You’re going to have to pass through Massachusetts Department of Correction security to get to this restaurant. That’s because it’s run by inmates—inside of a jail.

Fife & Drum is part of the culinary program at the Northeastern Correctional Center, which houses minimum and pre-release inmates, Thrillist reports. Knives are chained to prep stations, the outlet notes, but otherwise, the kitchen is run like a regular restaurant’s. A team of 11-13 prep a meal that runs around $3 a plate, and in the past has included braised, boneless short-ribs, mashed potatoes, string beans, butter brownies, and clam chowder.

Union Oyster House

Union Oyster House in Boston, Massachusetts

This famous Oyster house is the oldest restaurant still operating in Boston, having first opened its doors in 1826. Its longevity is a testament to its quality, something former President Kennedy took notice of. JFK used to dine upstairs in private, and has since had his favorite booth, dubbed “The Kennedy Booth,” dedicated to him.

As for what to order?
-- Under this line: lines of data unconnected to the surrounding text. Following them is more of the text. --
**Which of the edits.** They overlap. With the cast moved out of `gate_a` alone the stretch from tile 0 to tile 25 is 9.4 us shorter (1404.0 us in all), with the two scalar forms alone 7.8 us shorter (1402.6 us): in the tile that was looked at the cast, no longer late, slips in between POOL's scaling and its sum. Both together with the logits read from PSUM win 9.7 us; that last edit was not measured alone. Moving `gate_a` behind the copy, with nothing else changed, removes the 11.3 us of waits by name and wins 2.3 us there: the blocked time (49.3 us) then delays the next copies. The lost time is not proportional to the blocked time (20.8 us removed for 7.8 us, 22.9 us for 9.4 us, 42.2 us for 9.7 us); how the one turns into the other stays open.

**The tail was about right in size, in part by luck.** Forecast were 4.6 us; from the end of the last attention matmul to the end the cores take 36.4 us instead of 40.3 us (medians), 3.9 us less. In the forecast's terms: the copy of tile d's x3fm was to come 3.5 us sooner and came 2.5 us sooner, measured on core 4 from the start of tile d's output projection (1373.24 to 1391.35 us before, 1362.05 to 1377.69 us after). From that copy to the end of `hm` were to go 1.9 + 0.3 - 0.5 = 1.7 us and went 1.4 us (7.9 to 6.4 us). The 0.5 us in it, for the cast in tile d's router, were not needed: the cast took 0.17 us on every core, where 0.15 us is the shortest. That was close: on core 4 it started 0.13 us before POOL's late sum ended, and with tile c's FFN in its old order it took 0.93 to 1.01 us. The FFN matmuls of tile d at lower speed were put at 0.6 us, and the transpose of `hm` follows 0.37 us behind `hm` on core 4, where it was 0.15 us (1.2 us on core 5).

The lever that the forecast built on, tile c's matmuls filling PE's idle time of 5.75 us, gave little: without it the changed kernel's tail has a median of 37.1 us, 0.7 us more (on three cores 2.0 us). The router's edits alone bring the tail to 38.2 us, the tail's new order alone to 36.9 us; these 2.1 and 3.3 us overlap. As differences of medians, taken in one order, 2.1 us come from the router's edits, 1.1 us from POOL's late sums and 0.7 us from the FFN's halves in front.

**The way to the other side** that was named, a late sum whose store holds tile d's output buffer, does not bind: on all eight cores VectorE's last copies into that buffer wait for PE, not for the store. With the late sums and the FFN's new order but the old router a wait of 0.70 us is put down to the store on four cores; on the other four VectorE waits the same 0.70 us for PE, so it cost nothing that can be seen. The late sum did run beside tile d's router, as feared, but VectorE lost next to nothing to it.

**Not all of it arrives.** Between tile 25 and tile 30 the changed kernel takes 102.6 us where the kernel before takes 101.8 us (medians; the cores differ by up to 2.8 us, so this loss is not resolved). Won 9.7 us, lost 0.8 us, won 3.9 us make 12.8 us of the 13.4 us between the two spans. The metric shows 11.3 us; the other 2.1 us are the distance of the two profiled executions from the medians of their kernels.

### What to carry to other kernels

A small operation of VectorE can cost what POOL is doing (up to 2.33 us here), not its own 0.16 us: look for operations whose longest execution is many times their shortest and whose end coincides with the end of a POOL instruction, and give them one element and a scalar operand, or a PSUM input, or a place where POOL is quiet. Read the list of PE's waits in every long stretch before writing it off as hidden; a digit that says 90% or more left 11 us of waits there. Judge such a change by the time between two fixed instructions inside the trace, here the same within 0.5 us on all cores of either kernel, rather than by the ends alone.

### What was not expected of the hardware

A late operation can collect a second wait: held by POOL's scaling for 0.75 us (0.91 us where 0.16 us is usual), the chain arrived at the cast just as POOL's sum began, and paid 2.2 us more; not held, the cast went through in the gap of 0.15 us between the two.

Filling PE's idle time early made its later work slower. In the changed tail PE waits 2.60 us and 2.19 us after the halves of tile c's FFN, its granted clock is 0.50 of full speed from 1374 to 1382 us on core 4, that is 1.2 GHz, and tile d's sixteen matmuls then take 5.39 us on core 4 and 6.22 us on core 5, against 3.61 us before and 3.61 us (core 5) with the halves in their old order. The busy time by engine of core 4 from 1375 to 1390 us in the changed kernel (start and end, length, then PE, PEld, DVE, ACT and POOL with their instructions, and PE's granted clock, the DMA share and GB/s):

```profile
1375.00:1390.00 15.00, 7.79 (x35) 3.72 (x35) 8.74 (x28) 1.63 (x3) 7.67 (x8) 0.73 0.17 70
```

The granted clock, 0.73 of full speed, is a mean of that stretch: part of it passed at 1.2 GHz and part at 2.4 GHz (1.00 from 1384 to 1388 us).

It’s all in the name, and you’ll have plenty of bivalves to choose from. See for yourself.

Louis' Lunch

Louis' Lunch in New Haven, Connecticut

This is the actual birthplace of the hamburger sandwich, according to the Library of Congress, and its menu is simple, yet mouth-watering. Patrons order one thing, and one thing only: the classic hamburger, hand-rolled from five cuts of meat that’s ground fresh on a daily basis. Then, your burger is cooked to order in original cast-iron grills that date back to 1898. There’s one option for bread — just white toast — and available toppings are limited to cheese, onion, and tomato, so you can appreciate the full flavor of the meat.
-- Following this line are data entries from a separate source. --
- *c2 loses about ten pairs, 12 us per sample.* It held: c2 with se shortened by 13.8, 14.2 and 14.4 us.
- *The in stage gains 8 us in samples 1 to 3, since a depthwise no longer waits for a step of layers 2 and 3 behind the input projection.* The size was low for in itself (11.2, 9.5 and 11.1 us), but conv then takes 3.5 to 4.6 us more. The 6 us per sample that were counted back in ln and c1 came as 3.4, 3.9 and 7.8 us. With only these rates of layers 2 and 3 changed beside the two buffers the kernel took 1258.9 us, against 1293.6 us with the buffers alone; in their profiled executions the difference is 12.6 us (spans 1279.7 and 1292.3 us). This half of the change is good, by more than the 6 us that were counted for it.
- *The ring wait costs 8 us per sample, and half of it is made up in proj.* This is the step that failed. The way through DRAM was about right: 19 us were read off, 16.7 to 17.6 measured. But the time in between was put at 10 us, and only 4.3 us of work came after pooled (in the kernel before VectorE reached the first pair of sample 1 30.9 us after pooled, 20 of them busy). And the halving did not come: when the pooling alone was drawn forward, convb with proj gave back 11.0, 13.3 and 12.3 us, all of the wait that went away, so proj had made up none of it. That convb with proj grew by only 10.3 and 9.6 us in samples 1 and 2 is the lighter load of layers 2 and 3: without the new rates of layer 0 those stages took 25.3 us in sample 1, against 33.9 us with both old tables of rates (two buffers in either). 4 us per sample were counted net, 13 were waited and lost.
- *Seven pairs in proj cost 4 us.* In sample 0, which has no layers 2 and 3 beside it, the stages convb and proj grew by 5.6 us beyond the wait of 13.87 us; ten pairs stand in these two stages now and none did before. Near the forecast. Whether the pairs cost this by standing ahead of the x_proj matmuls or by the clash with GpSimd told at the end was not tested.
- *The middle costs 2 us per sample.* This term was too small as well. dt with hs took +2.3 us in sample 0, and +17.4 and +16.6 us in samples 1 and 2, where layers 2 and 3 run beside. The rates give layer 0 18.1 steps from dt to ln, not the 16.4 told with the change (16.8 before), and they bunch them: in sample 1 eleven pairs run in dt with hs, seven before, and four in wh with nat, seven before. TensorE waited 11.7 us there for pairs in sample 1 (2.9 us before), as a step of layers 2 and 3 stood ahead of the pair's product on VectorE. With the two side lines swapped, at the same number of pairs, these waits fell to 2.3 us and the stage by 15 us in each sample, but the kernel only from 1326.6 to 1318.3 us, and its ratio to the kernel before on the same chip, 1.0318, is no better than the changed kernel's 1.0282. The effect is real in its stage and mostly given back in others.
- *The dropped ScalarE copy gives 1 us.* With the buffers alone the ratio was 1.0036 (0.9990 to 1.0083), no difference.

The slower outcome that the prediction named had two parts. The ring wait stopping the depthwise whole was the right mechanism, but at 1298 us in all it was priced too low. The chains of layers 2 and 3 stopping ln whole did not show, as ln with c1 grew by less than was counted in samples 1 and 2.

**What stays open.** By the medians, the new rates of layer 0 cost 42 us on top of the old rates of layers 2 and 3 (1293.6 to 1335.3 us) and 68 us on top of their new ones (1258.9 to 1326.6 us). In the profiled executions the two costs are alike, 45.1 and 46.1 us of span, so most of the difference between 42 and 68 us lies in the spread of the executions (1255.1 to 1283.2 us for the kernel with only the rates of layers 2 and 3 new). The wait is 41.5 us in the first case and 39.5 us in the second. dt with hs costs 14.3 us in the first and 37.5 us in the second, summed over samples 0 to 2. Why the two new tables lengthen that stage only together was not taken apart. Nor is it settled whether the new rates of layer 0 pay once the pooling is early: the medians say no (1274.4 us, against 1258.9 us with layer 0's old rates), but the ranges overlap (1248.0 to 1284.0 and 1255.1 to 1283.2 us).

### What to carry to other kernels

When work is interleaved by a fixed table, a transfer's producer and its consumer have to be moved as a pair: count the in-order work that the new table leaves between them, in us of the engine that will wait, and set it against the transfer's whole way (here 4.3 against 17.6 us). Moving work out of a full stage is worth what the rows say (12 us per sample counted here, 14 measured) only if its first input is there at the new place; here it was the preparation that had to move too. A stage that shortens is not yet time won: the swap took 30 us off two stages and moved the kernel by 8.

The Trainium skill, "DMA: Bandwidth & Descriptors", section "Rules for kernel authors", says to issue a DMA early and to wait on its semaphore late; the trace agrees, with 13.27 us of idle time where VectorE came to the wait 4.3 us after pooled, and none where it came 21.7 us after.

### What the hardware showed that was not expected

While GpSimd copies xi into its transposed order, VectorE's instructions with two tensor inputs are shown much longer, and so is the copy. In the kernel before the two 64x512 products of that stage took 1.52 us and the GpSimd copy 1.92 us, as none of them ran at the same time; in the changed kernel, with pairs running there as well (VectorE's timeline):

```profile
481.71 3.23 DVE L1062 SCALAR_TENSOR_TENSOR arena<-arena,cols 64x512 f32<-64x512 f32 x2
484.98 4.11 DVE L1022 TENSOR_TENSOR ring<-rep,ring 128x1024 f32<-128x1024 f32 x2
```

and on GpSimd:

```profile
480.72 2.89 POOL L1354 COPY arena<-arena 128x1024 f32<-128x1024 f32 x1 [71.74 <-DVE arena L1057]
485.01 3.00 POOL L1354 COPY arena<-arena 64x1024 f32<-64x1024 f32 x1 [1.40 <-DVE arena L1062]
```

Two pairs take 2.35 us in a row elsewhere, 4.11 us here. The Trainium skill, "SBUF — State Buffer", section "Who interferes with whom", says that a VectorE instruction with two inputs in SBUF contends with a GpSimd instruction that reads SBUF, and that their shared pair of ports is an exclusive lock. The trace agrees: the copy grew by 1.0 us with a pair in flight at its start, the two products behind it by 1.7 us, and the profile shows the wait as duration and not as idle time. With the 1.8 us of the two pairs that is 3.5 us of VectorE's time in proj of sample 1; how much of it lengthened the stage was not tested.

Established in 1895, this restaurant is still owned and operated by the same family that founded it.

Antoine's Restaurant

Antoine's Restaurant in New Orleans, Louisiana

This is the place to go in New Orleans for French-Creole fine dining. With a legacy stretching back to 1840, you can dine in any one of Antoine’s gorgeous 14 dining rooms, each of which has a unique history: The Proteus Room, The Dungeon, and The Maison Verte are just a few to choose from.

Like Louis’ Lunch, this restaurant is still owned and operated by the descendants of the founder.